- Genre: Reality
- Starring: Lil' Kim Hillary Weston Latisha 'Lala' Crosby Kirk Fraser
- Opening theme: "Whoa" and “The Games In Trouble” (both performed by Lil' Kim, latter is unreleased.)
- Country of origin: United States
- No. of seasons: 1
- No. of episodes: 6

Production
- Running time: 30 minutes (with commercials)

Original release
- Network: BET
- Release: March 9 – April 20, 2006

= Lil' Kim: Countdown to Lockdown =

Lil' Kim: Countdown to Lockdown is a reality television series which premiered on March 9, 2006 on BET. The 6-part show followed Lil' Kim's last 14 days of freedom before she entered the Federal Detention Center in Philadelphia, Pennsylvania for a 366-day sentence.

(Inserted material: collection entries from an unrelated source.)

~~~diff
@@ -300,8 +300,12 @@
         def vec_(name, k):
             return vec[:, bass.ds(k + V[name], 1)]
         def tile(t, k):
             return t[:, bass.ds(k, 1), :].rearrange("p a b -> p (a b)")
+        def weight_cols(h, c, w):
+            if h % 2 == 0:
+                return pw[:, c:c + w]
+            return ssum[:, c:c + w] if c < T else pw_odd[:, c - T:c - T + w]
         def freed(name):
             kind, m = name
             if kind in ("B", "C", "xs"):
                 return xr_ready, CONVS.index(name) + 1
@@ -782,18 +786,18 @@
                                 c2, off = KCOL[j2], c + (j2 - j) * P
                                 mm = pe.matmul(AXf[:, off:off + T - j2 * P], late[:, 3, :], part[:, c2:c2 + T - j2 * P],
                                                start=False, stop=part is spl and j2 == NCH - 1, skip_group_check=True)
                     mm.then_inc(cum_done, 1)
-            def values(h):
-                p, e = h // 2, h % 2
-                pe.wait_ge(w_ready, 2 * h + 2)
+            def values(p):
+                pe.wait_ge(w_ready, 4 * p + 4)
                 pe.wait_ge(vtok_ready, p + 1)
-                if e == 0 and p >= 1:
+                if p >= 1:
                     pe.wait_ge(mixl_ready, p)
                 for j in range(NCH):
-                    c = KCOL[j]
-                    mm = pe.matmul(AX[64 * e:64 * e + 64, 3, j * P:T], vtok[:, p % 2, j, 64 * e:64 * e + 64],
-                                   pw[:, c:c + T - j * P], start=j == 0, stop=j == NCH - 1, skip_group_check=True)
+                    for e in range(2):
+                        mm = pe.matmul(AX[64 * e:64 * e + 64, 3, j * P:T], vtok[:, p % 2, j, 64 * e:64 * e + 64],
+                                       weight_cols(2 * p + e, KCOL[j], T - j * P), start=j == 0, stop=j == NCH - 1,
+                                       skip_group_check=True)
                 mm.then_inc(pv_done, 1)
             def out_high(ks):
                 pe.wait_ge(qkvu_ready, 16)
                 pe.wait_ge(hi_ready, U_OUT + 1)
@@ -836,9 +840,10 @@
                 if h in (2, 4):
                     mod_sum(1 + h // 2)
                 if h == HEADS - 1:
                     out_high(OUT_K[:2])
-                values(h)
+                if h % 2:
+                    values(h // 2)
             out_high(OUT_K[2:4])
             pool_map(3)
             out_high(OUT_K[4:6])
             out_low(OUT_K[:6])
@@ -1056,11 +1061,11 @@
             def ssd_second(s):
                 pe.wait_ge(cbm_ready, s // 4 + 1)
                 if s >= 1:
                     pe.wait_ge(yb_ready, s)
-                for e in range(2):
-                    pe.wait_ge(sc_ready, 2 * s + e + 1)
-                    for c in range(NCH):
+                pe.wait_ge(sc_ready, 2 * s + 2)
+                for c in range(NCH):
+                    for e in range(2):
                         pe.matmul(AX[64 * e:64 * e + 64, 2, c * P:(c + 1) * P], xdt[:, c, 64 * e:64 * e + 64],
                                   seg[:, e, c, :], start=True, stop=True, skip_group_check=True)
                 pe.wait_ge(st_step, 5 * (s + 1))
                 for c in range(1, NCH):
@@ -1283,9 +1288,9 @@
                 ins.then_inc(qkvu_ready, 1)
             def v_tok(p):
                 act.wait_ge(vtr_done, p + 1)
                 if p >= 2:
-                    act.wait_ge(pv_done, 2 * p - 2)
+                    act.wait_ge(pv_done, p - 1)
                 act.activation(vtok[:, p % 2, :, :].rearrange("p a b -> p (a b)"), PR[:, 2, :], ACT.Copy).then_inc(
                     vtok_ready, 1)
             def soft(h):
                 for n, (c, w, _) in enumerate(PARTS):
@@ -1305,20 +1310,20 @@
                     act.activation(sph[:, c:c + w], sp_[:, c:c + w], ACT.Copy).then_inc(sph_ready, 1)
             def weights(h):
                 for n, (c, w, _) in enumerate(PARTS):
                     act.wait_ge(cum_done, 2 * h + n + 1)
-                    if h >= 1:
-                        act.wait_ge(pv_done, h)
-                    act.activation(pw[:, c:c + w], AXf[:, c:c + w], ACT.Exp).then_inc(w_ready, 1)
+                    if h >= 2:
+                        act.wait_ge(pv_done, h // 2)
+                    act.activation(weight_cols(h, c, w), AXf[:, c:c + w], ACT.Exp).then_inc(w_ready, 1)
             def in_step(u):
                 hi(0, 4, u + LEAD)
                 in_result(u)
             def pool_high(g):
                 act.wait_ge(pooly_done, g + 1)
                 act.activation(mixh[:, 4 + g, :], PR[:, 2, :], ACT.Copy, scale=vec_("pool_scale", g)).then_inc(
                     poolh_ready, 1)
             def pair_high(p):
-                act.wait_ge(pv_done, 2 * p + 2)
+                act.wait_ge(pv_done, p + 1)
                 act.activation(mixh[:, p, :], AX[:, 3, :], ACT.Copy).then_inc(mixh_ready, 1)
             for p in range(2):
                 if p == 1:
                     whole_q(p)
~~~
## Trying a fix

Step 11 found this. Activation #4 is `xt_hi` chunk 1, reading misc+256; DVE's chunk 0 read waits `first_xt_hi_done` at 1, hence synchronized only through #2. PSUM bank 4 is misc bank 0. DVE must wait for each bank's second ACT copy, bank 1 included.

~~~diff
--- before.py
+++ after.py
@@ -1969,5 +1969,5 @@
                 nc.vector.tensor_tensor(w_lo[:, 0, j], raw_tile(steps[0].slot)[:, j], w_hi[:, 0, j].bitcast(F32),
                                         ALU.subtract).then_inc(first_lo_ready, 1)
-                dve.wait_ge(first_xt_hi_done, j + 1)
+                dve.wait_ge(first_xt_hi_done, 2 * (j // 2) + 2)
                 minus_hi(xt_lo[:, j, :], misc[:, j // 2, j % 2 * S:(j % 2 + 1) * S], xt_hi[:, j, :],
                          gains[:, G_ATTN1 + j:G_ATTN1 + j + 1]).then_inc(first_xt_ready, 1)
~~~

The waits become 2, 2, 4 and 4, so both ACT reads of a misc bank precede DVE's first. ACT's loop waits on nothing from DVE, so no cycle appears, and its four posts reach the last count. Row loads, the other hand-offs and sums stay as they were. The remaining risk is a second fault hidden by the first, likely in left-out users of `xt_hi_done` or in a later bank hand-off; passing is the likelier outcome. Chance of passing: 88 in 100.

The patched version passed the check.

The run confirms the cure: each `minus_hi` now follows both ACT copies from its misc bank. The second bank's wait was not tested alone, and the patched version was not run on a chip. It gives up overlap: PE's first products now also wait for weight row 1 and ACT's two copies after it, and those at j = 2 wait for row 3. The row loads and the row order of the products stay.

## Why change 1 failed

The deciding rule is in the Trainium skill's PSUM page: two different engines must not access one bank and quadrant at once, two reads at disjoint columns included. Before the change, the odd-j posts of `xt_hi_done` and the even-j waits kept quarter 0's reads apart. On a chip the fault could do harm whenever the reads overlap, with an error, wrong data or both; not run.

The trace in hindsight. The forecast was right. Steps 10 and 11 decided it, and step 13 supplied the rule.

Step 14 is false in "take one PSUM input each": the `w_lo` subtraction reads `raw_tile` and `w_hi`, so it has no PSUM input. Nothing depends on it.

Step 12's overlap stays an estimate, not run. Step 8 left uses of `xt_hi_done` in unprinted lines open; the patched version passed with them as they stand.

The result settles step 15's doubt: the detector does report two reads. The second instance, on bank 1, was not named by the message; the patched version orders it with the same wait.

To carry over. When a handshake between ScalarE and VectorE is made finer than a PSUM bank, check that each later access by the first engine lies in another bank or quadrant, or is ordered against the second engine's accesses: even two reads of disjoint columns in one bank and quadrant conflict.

The series never got an official DVD release. It was however released on iTunes in late 2006. It has since been taken down for unknown reasons.

== Cast members ==
- Lil' Kim
- Hillary Weston - Kim's manager
- Kirk Fraser - Video director
- Nate Bassett - Kim's personal assistant
- Latisha 'Lala' Crosby - Kim's cousin/personal assistant
- Gene Nelson - A&R executive for Queen Bee Records
- L. Londell McMillan - Kim's attorney
- Tracy Nguyen - Kim's publicist

== Production and broadcast ==
The original title for the television series was "Lil' Kim Goes to the Big House" and was produced by Queen Bee Productions and Tracey Edmonds of Edmonds Entertainment. The show was filmed in September 2005. Edmonds stated in the Daily Variety that several networks have expressed interest. BET picked the series up and re-titled the show "Countdown To Lockdown".

Almost six months after Lil' Kim's incarceration, the show premiered on BET on March 9, 2006 and, at the time, was the most watched series debut in BET's 25 year-history with 1.9 million viewers nationwide. It was also the highest rated cable original series among black viewers
that year. Filming for the second series began shortly after Lil' Kim was released from prison but for unknown reasons, the project was cancelled.

== Promotion ==
On March 8, 2006, the entire cast (with the exception of Lil' Kim) appeared on The Tyra Banks Show and discussed the show before its BET premiere.

== Episodes ==

| No. | Title | Original release date |
| 1 | "Lighters Up" | March 9, 2006 |
Viewers are informed about Kim's upcoming prison stay and how it came to be. Kim hates her new video, "Lighter's Up".
| 2 | "Moe & La La" | March 16, 2006 |
Kim gets approval to re-shoot her "Lighter's Up" video. Her reality show director, Kirk Fraser, is chosen as director.
| 3 | "Video Re-Shoot Drama" | March 30, 2006 |
Kim re-shoots "Lighter's Up" and still hates the new footage. The "Whoa" video is shot.
| 4 | "Fashion Week" | April 6, 2006 |
Kim and crew prepare for an exclusive Marc Jacobs fashion show in her honor.
| 5 | "Murphy's Law" | April 13, 2006 |
Kim says goodbye to her loved ones at an emotional farewell dinner the night before she turns herself in to federal prison.
| 6 | "Farewell" | April 20, 2006 |
Kim embarks on her journey to Philadelphia in an RV with family and friends. She turns herself in to start her sentence.